Hombre pide matrimonio a su novia bajo las auroras boreales



Dale Sharpe tiene 34 años y hace 5 años conoció a Karlie Russel. Desde el primer momento en el que la vio, supo que quería casarse con ella. Sin embargo, el camino hasta ver su sueño hecho realidad no ha sido fácil. Y es que la primera vez, ella tiró el anillo a la basura. 






Los dos australianos son fotógrafos paisajistas. Se conocieron mientras tomaban fotos de una puesta de sol en la Gold Coast australiana. Desde ese momento, se hicieron inseparables. 



Cinco años después de ese primer encuentro, Dale decidió que era hora de dar el gran paso y declararse. Pero él no quería hacerlo de una forma normal; Karlie se merecía algo especial. 


La pareja había viajado hasta Islandia para fotografiar las auroras boreales en más de 30 ocasiones, y Dale pensó que sería el sitio perfecto. Al fin y al cabo, pocos pueden presumir de haber hecho algo así. 



Sin embargo, su plan salió totalmente al revés. Dale compró un anillo de 4.000 dólares y lo escondió dentro de un bote de crema hidratante. Lo metió en la maleta de Karlie y le dijo que era una crema muy cara que le había dado su madre. Pero la maleta de Karlie pesaba más de la cuenta y ¿qué fue lo que decidió que era prescindible? Efectivamente, el bote de crema. Sin ningún reparo, lo tiró a una papelera del aeropuerto.
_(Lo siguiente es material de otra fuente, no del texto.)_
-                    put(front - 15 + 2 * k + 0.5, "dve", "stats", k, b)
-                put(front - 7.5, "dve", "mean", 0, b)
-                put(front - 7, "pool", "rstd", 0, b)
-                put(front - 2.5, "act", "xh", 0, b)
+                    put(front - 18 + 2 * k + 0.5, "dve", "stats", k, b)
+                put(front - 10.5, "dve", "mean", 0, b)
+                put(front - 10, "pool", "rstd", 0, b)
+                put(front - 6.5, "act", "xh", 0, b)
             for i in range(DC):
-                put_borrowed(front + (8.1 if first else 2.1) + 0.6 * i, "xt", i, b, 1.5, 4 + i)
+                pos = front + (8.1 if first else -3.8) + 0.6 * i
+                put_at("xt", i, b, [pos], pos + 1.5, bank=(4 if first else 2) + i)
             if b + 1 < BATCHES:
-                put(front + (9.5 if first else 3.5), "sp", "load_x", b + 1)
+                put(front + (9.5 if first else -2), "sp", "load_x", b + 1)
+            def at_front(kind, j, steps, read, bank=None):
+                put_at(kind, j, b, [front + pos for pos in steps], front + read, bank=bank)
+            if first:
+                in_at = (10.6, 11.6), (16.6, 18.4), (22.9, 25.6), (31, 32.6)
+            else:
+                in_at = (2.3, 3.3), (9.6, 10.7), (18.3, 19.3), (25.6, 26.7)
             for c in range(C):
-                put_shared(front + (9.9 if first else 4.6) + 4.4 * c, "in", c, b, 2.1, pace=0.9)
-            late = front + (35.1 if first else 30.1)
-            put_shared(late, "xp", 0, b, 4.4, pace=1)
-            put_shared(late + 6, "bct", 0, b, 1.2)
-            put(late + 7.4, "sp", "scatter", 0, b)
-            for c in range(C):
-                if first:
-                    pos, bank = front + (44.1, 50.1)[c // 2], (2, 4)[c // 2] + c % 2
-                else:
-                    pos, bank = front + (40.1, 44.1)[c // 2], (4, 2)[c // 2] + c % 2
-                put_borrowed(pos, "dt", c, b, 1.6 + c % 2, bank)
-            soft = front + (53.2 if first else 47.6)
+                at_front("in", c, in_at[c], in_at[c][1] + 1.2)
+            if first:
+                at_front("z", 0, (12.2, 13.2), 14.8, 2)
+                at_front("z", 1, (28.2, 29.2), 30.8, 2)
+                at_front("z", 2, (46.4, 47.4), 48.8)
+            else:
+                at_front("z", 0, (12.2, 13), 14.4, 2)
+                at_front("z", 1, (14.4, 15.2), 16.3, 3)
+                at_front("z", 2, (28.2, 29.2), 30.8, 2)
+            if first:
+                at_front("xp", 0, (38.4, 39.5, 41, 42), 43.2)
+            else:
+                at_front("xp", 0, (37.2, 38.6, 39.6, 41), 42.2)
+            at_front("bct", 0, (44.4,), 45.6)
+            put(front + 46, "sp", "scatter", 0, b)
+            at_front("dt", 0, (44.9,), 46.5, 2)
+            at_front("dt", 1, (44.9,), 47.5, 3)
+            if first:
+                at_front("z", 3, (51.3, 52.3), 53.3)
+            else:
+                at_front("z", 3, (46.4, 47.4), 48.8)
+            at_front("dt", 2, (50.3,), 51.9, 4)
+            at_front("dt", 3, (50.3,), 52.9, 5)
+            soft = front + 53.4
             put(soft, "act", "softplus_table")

¡Imagina la cara de Dale cuando Karlie le contó por qué el bote no estaba en la maleta cuando llegaron a Islandia! Sin embargo, el chico no se rindió; ahorró dinero para comprar otro anillo y volvió a la carga: la pareja estaba preparando un viaje de dos meses por Islandia, Noruega y Finlandia. 



¡Y esta vez el plan de Dale salió a pedir de boca! Un día en el que las auroras boreales lucían especialmente hermosas, Dale le dijo a Karlie que pondría la cámara con el temporizador para sacar una foto de ellos. En ese momento, Dale se arrodilló y le hizo la gran pregunta. 
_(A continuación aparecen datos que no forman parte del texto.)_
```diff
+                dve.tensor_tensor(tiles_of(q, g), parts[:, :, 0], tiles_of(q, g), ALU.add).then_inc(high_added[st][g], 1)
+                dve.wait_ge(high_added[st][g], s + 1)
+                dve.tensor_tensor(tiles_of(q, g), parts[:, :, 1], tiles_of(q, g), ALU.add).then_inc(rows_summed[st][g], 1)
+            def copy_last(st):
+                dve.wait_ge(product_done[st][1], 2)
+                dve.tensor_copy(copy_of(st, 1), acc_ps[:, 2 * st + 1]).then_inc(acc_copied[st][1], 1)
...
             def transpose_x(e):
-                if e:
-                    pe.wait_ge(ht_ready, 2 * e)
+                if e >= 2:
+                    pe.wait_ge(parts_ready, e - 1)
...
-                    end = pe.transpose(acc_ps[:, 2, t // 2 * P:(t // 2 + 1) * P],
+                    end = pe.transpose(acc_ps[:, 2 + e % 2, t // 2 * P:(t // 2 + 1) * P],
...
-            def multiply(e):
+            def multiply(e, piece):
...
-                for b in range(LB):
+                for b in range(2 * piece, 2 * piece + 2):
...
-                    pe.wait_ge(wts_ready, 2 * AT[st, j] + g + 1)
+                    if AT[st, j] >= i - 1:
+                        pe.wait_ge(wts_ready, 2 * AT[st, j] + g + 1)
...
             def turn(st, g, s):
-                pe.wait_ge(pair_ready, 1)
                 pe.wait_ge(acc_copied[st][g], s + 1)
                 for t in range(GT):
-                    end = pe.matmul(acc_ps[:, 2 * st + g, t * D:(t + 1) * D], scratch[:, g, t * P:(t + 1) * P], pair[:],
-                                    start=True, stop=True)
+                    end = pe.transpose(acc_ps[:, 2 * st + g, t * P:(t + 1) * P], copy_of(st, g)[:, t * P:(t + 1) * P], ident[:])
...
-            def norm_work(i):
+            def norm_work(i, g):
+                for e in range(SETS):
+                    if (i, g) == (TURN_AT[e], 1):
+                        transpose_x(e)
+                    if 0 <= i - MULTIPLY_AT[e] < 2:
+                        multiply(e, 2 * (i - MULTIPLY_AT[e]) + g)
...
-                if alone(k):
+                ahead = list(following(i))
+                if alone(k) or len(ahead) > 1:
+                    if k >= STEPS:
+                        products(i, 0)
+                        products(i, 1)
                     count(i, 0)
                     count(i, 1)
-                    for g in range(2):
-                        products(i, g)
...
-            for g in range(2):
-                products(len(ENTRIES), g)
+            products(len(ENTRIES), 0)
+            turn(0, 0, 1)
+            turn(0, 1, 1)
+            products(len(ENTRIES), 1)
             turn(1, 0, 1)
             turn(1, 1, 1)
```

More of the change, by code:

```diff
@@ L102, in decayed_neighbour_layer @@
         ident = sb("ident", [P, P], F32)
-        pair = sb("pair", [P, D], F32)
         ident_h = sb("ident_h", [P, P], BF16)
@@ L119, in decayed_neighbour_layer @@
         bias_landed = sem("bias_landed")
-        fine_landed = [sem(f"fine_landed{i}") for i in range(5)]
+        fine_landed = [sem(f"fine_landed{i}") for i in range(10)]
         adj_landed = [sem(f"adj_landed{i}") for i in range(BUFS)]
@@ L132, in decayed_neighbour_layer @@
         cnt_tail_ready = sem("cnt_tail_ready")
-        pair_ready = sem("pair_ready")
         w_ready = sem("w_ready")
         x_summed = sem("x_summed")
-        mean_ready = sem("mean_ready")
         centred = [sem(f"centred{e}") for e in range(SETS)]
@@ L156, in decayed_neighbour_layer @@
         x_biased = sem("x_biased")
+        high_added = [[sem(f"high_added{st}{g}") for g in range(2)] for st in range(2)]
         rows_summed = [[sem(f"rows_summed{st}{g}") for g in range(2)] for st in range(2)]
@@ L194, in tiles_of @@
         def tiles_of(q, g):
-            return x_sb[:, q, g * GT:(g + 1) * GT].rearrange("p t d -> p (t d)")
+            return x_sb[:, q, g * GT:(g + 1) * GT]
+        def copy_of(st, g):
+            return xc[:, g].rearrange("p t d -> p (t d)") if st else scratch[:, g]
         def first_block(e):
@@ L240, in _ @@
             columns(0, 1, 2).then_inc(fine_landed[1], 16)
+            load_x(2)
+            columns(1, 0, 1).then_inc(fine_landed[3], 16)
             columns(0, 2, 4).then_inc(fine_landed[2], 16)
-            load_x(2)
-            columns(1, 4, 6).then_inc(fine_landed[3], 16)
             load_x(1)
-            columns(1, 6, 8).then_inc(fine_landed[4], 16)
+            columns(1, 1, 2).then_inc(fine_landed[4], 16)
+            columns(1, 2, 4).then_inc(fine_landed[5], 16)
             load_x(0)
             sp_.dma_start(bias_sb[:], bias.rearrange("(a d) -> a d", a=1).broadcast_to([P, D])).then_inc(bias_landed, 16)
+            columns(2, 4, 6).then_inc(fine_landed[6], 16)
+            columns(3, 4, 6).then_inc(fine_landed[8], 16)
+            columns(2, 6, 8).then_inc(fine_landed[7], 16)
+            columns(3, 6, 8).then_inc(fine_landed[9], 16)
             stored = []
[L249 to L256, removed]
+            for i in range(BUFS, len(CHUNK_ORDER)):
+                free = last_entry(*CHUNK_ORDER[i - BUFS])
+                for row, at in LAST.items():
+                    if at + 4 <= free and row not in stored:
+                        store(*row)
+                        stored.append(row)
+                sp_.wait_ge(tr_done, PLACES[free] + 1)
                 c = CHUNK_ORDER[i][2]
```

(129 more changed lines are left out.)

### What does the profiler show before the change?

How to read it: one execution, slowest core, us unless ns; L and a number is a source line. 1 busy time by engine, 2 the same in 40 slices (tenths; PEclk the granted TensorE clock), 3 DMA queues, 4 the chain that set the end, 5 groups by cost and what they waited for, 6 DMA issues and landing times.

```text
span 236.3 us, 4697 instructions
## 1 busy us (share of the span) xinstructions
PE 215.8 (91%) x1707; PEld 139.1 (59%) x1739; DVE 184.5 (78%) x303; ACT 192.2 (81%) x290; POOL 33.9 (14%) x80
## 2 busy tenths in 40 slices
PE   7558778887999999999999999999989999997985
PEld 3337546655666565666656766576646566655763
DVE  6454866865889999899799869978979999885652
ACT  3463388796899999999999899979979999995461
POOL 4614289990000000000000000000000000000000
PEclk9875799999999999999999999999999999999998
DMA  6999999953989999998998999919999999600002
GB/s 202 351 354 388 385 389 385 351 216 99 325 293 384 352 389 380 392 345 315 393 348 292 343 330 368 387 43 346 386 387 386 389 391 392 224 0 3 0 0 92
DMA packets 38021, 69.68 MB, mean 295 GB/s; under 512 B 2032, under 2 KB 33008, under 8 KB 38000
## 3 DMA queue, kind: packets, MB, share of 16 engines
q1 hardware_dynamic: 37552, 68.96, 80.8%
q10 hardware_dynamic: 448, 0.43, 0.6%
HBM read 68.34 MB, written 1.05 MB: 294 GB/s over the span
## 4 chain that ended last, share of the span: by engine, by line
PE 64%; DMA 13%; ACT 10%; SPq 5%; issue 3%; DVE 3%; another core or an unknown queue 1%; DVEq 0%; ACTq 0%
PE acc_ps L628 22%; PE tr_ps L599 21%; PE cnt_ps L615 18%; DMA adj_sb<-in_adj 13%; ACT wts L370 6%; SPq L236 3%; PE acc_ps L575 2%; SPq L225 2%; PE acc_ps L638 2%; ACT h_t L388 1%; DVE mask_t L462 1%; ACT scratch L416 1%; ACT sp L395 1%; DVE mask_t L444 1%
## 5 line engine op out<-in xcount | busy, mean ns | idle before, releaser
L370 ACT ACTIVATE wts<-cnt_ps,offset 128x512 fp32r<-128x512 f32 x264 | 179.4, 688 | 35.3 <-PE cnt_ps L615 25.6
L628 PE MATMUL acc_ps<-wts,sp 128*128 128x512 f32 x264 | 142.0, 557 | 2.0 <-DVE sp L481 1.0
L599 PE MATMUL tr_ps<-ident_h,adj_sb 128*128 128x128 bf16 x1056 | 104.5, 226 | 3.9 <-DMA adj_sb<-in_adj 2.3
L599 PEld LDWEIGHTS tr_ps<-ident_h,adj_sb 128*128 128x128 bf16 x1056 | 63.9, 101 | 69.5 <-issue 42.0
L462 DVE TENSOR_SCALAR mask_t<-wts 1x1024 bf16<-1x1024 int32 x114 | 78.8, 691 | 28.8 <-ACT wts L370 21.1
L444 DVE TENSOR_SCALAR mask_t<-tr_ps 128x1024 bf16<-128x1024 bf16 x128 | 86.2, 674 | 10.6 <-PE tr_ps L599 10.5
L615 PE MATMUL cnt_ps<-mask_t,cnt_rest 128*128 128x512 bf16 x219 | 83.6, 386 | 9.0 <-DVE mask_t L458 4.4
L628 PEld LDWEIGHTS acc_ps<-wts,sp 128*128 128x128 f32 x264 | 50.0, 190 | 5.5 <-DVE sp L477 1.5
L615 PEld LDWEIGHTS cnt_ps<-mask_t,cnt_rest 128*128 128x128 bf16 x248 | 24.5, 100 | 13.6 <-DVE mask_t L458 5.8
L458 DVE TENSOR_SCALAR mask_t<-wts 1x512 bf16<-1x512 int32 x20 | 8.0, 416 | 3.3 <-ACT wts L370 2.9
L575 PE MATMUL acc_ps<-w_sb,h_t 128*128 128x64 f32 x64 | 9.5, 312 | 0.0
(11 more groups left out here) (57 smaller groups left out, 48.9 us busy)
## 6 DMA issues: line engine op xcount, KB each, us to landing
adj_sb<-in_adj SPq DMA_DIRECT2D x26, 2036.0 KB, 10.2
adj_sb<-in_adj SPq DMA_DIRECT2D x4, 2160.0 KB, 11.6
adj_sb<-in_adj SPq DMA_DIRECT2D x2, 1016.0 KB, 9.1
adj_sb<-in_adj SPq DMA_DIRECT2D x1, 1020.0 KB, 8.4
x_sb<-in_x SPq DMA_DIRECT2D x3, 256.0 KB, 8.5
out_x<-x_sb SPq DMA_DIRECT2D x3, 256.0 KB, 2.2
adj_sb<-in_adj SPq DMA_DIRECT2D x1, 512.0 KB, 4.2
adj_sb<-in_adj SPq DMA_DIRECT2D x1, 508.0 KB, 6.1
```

Karlie no podía creerlo, estaba totalmente emocionada. Contando su linda historia, dijo “no podía parar de hablar, no podía parar de preguntarle que qué estaba haciendo”. La pobre no se lo esperaba para nada. 

¡Qué idea más bonita la de este chico! Y ahora tienen esta foto que siempre les recordará el bello momento. Les deseamos una vida llena de felicidad y alegría.